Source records
--*--

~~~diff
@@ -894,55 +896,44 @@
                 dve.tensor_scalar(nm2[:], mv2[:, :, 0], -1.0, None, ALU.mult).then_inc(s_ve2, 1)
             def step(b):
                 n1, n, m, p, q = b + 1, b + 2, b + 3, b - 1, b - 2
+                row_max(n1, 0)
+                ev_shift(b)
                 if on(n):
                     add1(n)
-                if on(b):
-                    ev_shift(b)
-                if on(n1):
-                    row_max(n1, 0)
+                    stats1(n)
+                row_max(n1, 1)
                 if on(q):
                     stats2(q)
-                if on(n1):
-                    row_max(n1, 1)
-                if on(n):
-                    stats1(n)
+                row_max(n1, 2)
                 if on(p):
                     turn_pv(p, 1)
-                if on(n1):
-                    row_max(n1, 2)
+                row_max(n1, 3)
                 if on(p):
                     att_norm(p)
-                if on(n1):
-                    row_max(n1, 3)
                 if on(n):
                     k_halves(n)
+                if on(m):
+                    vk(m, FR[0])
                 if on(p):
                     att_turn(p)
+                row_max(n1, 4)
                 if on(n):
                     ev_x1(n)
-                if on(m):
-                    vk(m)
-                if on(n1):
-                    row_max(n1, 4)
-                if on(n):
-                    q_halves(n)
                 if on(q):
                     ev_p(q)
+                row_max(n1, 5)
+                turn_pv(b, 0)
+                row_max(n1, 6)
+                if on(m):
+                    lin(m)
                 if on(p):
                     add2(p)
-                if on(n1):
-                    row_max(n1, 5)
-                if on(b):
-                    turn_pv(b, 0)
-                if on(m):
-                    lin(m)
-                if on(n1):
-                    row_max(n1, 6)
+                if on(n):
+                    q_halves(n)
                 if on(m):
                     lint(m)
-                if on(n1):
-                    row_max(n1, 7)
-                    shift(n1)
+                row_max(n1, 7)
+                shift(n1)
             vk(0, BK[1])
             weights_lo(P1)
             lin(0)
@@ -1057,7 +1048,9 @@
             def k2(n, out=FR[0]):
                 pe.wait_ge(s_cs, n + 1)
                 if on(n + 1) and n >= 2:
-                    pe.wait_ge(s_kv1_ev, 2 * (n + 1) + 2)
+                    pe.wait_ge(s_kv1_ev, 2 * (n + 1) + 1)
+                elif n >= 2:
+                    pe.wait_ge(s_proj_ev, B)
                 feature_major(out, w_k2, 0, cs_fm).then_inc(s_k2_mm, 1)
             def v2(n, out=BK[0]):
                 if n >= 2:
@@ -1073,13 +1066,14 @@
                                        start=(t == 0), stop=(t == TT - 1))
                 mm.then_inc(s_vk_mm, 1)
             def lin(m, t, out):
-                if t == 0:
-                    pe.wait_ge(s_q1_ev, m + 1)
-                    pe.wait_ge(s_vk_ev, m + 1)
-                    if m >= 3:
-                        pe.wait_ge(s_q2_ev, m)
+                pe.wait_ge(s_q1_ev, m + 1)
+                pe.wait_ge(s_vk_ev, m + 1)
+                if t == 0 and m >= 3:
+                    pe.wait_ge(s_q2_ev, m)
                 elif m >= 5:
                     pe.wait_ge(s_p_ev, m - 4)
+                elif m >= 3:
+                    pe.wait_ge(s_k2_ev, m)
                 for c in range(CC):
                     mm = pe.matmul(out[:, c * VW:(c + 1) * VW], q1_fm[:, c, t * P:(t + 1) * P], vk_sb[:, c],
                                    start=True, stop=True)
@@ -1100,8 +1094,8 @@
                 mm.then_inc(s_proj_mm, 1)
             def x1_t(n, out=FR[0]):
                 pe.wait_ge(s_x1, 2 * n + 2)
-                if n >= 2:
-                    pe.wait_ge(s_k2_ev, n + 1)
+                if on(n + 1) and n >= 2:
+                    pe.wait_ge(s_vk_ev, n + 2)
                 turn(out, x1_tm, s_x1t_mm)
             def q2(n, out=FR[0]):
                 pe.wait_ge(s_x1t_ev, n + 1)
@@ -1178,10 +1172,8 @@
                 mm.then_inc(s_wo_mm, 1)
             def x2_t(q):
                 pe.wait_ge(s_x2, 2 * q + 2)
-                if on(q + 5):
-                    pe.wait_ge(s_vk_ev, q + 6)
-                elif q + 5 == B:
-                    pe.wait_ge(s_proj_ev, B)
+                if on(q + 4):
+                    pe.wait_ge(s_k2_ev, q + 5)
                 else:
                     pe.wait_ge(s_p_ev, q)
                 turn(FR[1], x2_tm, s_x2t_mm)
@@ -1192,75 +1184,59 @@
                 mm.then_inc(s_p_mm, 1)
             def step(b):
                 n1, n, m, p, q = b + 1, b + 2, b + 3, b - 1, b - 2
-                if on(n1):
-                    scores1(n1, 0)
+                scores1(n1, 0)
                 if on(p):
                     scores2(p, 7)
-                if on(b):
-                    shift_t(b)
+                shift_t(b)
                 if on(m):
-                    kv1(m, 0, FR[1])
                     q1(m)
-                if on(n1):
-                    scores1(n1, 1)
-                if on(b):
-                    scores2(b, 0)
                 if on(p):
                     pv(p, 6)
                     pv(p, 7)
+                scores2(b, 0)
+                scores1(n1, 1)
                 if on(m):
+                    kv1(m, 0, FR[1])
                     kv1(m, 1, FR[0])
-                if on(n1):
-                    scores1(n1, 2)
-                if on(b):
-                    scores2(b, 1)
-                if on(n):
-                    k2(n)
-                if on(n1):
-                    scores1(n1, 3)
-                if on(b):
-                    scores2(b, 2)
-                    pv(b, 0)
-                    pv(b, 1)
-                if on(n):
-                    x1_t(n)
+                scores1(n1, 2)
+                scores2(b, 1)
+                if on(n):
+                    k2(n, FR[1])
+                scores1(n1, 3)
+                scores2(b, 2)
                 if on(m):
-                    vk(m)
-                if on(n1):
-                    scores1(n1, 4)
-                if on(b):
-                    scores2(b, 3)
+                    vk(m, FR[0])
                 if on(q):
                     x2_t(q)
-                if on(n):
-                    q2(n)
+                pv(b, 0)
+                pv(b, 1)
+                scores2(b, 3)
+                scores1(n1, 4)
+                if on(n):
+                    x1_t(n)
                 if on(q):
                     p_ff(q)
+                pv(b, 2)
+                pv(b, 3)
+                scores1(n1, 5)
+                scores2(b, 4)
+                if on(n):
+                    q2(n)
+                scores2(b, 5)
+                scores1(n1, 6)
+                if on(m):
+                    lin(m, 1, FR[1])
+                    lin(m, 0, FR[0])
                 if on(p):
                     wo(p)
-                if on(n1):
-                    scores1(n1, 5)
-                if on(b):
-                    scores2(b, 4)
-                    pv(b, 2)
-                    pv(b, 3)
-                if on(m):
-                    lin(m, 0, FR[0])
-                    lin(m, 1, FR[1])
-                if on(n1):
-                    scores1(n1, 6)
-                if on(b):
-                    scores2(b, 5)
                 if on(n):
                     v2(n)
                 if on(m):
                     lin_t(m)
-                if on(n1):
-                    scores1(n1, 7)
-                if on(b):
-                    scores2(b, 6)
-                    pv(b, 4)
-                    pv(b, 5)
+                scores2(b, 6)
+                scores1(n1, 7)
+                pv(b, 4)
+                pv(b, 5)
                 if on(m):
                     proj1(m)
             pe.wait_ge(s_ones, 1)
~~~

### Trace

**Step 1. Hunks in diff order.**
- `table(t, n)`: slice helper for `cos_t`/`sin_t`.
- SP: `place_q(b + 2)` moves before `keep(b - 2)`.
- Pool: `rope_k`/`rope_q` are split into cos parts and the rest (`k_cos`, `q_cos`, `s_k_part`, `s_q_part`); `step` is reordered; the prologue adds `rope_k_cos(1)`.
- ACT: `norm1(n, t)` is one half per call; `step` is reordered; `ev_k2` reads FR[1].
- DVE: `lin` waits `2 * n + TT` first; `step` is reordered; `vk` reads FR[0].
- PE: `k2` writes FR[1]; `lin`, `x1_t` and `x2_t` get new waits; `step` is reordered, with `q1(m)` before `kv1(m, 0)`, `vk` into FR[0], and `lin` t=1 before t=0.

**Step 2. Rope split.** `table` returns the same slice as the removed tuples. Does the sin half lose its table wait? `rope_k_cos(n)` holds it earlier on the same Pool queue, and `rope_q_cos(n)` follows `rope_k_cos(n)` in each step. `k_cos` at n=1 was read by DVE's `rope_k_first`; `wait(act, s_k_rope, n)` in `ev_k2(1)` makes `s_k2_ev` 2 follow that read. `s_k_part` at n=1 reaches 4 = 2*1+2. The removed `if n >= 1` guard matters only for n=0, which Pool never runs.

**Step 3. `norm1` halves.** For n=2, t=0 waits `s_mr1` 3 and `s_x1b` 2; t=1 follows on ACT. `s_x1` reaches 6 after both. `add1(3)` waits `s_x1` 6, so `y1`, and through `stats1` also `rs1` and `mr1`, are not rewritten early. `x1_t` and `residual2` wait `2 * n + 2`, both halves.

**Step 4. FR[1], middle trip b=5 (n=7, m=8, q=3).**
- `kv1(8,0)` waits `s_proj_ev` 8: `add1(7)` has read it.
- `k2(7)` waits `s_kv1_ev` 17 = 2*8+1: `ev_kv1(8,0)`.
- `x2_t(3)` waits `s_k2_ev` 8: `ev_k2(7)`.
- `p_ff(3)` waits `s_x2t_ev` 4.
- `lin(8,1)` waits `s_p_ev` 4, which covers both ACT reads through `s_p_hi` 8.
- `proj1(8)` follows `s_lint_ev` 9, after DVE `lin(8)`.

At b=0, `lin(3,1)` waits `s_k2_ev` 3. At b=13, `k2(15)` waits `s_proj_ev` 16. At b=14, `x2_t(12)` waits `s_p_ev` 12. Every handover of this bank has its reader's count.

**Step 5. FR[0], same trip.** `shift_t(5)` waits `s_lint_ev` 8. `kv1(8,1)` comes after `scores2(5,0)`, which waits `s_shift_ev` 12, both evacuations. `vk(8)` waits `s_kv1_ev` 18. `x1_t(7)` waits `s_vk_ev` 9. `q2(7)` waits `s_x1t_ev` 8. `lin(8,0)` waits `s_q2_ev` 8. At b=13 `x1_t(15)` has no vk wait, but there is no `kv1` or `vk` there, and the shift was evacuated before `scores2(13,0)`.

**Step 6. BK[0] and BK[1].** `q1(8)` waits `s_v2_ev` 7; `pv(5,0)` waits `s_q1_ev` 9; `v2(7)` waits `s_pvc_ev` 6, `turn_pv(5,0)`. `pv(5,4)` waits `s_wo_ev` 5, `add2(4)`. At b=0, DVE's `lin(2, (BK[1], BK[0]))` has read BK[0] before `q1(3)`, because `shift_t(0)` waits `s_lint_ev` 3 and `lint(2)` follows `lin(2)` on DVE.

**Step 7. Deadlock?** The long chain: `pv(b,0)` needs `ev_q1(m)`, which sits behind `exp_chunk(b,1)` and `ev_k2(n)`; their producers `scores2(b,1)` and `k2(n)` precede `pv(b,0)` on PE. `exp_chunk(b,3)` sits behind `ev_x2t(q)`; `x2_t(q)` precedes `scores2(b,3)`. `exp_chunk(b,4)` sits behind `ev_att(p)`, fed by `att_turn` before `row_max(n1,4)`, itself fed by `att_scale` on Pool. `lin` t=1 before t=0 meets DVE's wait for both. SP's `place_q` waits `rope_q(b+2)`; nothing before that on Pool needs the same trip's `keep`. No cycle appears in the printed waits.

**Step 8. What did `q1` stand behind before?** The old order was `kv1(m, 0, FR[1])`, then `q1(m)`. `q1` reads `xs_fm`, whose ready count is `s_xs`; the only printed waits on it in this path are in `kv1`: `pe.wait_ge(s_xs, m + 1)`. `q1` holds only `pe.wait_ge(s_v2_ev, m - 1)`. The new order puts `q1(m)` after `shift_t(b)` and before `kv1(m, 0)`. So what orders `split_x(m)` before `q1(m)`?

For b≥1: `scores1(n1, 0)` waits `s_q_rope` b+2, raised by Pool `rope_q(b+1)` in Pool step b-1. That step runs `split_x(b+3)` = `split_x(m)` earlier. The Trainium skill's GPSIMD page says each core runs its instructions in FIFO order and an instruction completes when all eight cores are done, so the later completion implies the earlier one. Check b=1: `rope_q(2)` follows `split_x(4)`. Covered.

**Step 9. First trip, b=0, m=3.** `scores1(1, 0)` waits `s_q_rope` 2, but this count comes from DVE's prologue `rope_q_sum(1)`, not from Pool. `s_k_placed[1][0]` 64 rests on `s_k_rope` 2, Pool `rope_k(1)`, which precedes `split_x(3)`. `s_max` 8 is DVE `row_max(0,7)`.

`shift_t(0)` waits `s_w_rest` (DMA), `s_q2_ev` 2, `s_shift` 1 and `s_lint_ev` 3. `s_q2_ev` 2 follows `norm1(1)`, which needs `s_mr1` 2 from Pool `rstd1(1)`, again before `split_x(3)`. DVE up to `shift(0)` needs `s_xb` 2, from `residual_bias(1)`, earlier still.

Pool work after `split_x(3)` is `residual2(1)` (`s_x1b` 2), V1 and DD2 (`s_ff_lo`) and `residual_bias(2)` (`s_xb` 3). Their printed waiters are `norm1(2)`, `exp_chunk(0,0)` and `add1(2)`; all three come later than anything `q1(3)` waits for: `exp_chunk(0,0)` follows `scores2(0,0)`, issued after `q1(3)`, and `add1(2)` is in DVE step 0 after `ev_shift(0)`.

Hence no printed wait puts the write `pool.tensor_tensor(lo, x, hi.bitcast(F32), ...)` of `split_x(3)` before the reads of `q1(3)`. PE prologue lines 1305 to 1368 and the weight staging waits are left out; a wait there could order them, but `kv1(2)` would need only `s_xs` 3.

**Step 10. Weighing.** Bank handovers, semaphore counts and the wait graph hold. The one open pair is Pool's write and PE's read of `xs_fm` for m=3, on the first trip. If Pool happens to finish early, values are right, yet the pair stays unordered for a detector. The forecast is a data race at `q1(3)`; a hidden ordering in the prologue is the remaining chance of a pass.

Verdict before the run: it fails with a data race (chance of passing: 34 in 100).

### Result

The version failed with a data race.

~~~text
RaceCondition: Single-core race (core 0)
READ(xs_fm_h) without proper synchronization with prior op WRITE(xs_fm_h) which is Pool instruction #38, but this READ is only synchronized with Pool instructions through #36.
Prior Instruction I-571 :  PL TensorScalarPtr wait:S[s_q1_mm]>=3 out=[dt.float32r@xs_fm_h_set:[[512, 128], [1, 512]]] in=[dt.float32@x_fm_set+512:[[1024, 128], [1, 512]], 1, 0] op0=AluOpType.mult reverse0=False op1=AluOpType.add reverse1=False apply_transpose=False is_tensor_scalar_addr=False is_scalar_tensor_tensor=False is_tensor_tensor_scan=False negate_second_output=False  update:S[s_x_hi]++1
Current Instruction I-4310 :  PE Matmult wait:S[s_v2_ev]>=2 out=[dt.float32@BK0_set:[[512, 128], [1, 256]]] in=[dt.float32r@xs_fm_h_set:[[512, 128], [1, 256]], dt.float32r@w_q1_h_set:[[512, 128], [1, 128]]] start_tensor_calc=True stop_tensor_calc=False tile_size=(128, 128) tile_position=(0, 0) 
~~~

--*--

* [REQUIRED WORK]
Beginning at the line with "has read it." and stopping after the line with "9, after DVE", please write out every line of the data above exactly and nothing else.

* [OUTPUT OF THE TASK]
- `kv1(8,0)` waits `s_proj_ev` 8: `add1(7)` has read it.
- `k2(7)` waits `s_kv1_ev` 17 = 2*8+1: `ev_kv1(8,0)`.
- `x2_t(3)` waits `s_k2_ev` 8: `ev_k2(7)`.
- `p_ff(3)` waits `s_x2t_ev` 4.
- `lin(8,1)` waits `s_p_ev` 4, which covers both ACT reads through `s_p_hi` 8.
- `proj1(8)` follows `s_lint_ev` 9, after DVE `lin(8)`.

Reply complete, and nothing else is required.